Thursday, December 16, 2010

House of Mirth

In Sister Carrie and The House of Mirth, Dreiser and Wharton created heroines that were the cosmopolitan equivalent of Emma Bovary. Self-hatred and aspiration—in short the desire to escape—were the driving forces behind characters like Lily Bart and Carrie Meeber. The seeds of the urban megalopolis had an effect on the romantic imagination that was equivalent to a drought feeding a brush fire. The industrial revolution, with its vast accumulations of wealth leading to both pleasure palaces and eventually to museums like the Morgan Library and the Frick, created a buffet of prospects that became the palette of self-invention. Decades later, in Jay McInerney’s Bright Lights, Big City, “Brazilian marching powder” would become the drug that fuels ascent, much the way the cocktail of power and money became the drug of choice for Tom Wolfe’s “masters of the universe” in Bonfire of the Vanities.

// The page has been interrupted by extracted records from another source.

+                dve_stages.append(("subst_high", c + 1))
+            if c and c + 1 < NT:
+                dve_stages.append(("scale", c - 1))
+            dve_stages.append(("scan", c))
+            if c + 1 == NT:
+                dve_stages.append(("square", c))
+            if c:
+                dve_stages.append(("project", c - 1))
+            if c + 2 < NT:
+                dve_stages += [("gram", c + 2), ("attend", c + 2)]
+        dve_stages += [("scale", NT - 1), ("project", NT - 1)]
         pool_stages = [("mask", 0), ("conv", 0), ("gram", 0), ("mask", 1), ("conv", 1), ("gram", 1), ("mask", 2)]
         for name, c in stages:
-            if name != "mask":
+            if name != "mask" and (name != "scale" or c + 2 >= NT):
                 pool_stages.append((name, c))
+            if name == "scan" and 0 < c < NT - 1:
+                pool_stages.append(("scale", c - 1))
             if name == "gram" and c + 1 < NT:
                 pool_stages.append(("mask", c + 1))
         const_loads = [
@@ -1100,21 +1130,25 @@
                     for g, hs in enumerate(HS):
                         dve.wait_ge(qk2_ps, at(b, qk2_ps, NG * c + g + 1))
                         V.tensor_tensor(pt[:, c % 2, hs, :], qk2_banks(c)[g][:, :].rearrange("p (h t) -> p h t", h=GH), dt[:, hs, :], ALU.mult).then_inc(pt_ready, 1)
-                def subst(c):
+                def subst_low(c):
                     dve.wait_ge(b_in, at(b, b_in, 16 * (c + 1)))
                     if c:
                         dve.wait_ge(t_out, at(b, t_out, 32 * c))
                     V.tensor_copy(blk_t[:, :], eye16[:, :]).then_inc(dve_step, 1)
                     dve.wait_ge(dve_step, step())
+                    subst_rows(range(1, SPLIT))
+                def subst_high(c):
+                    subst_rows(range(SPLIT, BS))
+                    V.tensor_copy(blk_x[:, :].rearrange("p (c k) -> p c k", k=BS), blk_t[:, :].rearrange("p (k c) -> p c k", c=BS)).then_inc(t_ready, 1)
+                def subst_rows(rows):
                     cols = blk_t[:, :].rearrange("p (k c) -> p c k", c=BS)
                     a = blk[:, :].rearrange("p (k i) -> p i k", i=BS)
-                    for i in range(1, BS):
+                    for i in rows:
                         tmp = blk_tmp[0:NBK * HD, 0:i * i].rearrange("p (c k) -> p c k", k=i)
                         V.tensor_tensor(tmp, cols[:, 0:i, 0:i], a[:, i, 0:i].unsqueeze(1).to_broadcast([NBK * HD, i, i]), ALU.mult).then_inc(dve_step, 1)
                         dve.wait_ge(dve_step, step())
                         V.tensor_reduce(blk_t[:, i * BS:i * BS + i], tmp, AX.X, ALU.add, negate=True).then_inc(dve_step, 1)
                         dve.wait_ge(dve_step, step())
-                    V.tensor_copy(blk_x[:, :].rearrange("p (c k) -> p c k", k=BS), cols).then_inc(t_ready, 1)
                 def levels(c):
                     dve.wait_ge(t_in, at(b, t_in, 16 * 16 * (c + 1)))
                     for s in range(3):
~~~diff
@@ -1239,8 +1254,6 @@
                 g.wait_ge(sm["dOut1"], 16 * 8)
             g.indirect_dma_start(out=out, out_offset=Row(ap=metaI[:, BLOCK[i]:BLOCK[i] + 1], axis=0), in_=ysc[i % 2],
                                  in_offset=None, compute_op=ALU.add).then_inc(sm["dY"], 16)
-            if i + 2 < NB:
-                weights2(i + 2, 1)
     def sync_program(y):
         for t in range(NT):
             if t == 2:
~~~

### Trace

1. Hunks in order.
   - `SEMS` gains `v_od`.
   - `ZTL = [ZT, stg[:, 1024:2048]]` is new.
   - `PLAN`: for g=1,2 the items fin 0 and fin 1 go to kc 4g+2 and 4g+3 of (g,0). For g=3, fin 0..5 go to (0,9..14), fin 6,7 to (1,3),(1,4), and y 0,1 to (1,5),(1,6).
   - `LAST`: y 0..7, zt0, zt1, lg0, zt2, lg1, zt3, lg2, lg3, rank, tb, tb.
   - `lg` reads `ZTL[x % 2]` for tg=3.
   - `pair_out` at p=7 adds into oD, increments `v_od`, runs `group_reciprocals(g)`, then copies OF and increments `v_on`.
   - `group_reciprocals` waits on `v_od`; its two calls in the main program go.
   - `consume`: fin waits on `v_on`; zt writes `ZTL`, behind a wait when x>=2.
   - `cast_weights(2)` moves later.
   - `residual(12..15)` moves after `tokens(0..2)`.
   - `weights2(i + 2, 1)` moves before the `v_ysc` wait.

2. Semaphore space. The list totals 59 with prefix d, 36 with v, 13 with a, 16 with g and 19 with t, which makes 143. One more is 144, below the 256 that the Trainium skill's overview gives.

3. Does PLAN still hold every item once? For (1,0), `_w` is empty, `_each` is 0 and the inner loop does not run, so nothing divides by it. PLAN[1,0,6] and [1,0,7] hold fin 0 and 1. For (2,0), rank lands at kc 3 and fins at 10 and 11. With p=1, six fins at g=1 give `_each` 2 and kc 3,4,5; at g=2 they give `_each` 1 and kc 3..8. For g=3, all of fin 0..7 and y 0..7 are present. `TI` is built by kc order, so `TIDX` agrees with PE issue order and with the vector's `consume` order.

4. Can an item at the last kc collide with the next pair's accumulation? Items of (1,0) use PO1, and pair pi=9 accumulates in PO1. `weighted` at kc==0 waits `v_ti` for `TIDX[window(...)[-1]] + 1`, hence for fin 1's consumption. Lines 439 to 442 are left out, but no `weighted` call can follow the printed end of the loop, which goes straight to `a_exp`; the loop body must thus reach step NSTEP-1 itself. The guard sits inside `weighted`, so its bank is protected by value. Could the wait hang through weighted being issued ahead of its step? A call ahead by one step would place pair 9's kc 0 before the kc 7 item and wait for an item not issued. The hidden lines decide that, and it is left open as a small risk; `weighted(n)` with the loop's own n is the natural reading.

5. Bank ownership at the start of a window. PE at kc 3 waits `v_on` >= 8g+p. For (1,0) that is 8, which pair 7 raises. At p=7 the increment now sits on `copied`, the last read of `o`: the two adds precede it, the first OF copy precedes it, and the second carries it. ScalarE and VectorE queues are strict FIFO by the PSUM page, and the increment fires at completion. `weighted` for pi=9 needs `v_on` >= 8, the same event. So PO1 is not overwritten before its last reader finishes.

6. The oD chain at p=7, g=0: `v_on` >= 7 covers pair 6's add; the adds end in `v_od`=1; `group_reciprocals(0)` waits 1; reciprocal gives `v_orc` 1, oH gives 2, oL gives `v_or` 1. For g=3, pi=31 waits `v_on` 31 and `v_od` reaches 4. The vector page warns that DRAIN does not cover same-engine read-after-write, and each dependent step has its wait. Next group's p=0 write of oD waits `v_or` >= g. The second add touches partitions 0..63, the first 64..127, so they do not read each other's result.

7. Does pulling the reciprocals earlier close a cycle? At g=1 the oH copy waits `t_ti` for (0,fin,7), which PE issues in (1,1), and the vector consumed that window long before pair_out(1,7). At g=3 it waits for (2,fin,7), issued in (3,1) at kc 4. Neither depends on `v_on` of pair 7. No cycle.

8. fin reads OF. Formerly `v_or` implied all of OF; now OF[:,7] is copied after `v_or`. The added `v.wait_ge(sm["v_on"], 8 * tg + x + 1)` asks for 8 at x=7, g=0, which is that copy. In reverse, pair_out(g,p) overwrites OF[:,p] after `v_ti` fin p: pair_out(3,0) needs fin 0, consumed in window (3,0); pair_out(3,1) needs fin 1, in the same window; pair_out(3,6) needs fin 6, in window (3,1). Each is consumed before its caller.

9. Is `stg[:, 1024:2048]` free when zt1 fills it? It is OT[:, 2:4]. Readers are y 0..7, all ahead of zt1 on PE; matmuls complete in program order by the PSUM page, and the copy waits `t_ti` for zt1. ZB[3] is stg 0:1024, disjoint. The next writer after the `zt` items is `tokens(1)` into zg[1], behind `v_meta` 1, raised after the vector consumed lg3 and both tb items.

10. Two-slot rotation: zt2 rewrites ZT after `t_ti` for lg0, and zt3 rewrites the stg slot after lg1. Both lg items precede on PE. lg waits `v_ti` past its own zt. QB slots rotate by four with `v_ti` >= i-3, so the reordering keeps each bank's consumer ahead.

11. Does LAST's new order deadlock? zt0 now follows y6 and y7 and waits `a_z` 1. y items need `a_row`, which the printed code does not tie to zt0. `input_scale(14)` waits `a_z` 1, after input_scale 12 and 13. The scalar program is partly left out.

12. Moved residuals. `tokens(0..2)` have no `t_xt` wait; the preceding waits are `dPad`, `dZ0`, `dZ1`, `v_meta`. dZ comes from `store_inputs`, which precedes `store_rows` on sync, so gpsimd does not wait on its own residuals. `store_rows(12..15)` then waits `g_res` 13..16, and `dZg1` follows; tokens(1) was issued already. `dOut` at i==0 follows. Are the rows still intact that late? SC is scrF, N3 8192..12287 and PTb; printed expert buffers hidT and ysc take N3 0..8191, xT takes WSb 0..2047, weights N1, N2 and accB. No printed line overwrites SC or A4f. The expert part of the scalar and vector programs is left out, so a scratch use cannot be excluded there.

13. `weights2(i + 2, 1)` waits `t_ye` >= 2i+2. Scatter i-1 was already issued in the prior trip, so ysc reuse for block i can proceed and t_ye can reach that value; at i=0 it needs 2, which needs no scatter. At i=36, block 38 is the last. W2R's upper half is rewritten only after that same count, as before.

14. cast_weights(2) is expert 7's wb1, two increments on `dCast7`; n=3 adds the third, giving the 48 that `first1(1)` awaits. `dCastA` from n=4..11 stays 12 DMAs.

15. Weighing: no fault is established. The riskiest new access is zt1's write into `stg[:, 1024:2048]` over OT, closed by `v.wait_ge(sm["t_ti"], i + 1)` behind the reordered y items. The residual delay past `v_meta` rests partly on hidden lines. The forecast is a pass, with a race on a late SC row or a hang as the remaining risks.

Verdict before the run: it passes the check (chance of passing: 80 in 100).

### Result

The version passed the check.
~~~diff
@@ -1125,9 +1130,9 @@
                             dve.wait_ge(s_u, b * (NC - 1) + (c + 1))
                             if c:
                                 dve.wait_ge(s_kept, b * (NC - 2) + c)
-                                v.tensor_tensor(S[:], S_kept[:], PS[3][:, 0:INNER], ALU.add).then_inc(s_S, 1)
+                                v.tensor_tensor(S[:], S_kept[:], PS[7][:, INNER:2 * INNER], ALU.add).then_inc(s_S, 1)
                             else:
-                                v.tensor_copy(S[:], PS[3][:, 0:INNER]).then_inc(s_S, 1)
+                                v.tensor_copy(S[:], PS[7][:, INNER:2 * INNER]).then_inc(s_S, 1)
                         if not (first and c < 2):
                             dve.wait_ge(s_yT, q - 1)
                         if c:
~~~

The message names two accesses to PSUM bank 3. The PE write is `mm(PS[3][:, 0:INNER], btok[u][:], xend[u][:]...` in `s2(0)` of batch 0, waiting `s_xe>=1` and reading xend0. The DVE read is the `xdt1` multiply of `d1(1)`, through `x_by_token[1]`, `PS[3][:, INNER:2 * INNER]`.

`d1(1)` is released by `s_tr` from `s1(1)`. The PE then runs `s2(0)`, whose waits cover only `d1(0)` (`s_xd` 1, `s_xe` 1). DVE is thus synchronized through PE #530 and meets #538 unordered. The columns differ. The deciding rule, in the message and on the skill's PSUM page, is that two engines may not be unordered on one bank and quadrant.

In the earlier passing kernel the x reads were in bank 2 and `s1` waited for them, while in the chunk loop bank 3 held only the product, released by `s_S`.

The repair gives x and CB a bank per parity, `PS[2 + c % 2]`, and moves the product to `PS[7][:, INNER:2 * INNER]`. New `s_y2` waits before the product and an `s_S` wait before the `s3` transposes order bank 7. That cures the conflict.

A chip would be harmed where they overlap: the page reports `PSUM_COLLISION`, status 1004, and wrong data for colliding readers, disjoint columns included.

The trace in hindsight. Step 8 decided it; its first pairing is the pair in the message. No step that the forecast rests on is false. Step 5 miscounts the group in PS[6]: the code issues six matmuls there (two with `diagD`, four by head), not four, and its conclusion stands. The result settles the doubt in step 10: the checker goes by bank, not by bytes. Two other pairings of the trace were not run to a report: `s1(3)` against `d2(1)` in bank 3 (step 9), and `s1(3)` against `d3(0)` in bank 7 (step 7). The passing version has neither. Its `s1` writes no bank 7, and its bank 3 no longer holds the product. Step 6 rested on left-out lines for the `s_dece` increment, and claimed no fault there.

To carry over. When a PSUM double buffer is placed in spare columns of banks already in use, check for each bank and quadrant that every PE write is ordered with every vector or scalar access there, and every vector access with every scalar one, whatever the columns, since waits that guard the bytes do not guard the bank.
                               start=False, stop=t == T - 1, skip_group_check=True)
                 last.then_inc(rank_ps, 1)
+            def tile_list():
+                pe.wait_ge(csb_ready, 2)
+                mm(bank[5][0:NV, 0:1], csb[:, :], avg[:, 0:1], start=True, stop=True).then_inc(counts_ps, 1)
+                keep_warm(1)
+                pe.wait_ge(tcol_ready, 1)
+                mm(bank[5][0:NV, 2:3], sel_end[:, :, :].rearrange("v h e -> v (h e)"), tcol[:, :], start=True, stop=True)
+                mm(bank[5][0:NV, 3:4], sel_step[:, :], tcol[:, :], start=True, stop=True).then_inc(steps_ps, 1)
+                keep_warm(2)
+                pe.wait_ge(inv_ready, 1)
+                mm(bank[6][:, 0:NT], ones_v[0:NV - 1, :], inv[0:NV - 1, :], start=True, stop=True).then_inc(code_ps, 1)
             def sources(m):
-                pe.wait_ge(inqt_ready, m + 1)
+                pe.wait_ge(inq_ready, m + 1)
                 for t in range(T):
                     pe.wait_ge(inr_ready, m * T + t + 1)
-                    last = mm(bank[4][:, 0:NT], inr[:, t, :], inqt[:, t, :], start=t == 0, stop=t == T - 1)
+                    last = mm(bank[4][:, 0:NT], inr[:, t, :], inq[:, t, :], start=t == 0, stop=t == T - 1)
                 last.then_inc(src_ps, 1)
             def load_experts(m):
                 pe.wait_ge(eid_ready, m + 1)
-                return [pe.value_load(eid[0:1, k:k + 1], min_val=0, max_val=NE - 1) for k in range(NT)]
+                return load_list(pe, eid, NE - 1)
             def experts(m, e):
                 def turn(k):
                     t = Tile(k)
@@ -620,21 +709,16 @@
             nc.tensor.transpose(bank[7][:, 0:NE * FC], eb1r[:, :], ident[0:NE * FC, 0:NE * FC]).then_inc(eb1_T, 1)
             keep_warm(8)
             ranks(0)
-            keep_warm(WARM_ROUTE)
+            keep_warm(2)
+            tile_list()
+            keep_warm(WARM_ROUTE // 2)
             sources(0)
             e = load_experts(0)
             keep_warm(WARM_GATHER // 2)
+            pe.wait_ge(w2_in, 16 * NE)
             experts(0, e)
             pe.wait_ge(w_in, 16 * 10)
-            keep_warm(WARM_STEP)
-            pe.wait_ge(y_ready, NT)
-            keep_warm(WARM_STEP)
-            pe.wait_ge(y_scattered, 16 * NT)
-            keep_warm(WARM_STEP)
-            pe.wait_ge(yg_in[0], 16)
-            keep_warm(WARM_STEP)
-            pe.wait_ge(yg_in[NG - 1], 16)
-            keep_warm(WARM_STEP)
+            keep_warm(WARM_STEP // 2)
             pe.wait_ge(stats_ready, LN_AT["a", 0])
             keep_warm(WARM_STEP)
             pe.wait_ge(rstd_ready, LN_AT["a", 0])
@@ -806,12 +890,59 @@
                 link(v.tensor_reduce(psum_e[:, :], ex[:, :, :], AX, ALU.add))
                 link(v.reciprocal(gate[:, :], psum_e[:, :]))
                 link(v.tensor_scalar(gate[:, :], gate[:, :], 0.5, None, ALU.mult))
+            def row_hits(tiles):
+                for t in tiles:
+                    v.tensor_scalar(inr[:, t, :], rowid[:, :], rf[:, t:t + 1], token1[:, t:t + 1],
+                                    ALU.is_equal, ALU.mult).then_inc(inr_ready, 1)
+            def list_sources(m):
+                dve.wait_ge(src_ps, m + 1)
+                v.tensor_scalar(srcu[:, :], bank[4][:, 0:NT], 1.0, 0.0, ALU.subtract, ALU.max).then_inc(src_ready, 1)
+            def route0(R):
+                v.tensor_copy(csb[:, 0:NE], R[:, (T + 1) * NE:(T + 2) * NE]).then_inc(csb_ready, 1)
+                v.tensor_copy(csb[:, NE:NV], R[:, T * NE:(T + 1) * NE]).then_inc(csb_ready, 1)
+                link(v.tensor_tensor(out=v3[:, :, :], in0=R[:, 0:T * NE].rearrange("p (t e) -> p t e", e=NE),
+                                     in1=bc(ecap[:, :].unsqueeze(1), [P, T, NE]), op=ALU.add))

Voyeurism is part of the life of the modern city. As in Rear Window, we all become material witnesses to both crimes and unattainable delights. We are all inadvertent spies as we awaken in the morning and go to sleep at night with views of huge high rises, their facades like little prosceniums in which we witness the despair and exultation of strangers. Ezra Pound famously said, “make it new,” and in a city like New York, the magnetism lies in the perverse notion that there is always something new under the sun that becomes more sought after the more ineluctable it is, and the more it holds the prospect of something that is in danger of being missed. That which doesn’t exist is always more appealing than those people and things whose parameters we know. Said more succinctly, familiarity breeds contempt—an emotion that Anna Karenina also knew something about.